En mi casa tengo una preciosa biblioteca de caoba, repleta de libros de medicina preclínica y clínica, cuadernos de laboratorio, una mesa robusta y un cómodo sillón que Estrella me regaló años ha. La biblioteca da al jardín y a una terraza con tiestos de flores, con maravillosas vistas a grandes árboles y un sol que la penetra por el este en la mañana y por el oeste al atardecer. Tengo también bibliotecas de cultura, narrativa, poesía, viajes… esparcidas por toda la casa, en el rincón de la chimenea, en la terraza, en el comedor, en varios dormitorios. Cientos de libros que mi familia y yo hemos ido acumulando años tras año, década tras década. Quizás no exagero si concluyo que mi casa es toda ella una biblioteca, con algún espacio para vivir.

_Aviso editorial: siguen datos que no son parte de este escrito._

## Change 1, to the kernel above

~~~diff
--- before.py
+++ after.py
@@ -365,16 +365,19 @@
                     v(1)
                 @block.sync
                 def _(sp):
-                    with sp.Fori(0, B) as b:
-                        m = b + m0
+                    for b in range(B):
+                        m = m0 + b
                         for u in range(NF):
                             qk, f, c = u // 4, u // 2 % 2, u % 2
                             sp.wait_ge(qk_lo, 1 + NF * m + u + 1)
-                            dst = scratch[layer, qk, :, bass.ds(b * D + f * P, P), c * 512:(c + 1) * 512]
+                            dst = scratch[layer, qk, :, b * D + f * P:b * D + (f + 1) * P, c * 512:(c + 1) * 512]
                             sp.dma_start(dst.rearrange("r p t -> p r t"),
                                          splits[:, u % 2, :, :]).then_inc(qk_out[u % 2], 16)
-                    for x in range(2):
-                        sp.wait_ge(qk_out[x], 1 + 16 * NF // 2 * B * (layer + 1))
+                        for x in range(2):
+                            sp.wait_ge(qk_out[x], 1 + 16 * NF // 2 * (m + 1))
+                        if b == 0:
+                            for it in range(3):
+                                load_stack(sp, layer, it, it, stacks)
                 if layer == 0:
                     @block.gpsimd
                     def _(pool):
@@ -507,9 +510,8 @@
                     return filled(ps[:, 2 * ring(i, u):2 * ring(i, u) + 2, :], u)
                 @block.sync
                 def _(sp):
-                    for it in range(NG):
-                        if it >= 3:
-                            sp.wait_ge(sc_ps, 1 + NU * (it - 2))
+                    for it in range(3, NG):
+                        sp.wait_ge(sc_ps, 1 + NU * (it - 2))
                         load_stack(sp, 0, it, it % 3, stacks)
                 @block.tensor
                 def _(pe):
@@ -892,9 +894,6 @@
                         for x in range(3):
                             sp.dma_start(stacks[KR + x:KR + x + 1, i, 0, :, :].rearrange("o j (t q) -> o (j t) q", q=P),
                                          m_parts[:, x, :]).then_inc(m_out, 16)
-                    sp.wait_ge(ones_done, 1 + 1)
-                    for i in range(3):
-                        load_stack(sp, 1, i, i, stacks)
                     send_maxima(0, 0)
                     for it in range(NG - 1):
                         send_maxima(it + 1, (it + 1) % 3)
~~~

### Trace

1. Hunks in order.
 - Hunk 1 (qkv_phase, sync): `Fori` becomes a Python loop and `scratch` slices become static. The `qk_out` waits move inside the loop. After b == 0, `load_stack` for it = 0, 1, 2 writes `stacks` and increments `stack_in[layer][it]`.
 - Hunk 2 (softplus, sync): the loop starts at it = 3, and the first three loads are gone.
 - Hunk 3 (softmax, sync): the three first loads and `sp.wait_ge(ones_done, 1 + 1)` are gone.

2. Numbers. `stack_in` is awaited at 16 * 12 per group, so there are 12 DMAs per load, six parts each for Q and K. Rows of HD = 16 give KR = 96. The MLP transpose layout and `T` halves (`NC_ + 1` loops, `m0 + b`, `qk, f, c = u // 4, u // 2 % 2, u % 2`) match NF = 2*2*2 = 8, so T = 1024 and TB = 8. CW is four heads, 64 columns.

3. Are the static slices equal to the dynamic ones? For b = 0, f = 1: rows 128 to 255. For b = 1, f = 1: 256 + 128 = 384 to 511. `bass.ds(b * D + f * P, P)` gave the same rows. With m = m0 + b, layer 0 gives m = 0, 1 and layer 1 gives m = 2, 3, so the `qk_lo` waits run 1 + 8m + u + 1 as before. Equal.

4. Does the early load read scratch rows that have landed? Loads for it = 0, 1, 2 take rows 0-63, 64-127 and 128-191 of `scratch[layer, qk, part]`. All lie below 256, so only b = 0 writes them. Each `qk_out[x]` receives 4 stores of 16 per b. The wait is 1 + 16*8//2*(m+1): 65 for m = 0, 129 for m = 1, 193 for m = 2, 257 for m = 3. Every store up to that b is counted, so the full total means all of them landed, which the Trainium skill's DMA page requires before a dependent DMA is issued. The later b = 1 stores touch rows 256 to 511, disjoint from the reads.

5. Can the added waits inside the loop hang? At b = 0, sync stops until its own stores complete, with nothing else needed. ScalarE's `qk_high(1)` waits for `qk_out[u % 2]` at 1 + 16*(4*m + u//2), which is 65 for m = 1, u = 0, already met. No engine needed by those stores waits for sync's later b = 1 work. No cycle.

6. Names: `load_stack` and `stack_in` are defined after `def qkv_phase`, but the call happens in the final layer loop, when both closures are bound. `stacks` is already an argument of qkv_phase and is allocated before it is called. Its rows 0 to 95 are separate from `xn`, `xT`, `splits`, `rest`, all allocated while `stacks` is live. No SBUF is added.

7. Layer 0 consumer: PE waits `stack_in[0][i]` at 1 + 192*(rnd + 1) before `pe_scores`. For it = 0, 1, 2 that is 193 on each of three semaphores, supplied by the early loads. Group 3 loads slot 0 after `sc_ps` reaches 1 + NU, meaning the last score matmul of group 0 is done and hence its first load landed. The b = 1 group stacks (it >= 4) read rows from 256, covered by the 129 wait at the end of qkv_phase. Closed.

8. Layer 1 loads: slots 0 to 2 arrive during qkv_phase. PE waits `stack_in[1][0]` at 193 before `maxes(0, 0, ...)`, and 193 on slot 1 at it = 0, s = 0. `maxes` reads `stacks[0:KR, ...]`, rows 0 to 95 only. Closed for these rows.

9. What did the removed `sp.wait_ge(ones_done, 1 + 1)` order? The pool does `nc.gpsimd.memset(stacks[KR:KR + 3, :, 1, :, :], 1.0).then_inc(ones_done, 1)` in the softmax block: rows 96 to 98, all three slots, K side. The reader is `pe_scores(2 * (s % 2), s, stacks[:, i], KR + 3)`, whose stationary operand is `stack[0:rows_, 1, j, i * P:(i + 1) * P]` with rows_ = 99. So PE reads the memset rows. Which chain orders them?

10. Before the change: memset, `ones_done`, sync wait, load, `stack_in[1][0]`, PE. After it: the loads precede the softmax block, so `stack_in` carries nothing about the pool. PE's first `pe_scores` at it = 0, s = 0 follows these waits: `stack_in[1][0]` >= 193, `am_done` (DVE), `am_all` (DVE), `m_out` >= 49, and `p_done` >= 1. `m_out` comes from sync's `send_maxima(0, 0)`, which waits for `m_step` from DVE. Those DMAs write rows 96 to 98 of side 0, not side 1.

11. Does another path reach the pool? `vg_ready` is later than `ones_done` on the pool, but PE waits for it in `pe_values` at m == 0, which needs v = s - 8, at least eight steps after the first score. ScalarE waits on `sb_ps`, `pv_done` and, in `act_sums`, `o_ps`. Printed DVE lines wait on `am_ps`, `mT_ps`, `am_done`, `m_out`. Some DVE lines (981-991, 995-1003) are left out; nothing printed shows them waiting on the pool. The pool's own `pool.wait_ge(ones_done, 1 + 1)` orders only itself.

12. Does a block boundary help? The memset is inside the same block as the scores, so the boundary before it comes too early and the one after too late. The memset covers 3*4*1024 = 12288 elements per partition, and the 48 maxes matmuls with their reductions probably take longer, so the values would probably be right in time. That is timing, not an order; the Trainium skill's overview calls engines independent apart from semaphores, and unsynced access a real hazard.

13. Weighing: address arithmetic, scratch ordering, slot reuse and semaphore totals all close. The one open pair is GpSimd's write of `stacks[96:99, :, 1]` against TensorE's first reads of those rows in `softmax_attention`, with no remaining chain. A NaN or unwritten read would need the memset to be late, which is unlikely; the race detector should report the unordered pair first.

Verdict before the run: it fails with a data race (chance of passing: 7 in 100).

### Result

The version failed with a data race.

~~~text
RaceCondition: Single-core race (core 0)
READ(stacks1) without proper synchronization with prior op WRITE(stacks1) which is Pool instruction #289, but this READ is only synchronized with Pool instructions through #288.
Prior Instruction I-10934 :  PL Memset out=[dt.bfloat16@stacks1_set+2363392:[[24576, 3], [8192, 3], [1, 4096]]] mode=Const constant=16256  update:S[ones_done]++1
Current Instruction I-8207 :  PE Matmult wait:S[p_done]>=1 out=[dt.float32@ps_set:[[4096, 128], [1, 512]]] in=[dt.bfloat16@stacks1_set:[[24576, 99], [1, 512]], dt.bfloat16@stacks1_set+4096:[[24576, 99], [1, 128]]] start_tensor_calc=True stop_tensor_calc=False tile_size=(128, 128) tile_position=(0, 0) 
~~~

Pero cosa curiosa; si contara las horas de estudio y escritura que he pasado en mi biblioteca y las que he vivido en las bibliotecas públicas y en las de los centros en los que he trabajado, ganaban por goleada estas últimas. Creo que la explicación de esta aparente paradoja, la comodidad del hogar frente a la incomodidad de las bibliotecas que he frecuentado durante más de medio siglo, reside en un solo dato: en casa no tengo enfrente, a mi derecha o a mi izquierda, a jóvenes estudiosos que sirvan de estímulo. Y quizás también a un segundo dato complementario: en casa tengo muchas actividades alternativas al estudio: cuidar el jardín, arreglar una persiana, organizar trastos y libros, poner a punto la piscina y mantenerla limpia durante el verano… En suma, la biblioteca ha sido y es mi refugio; despierta en mí la creatividad y las ganas de escribir y estudiar.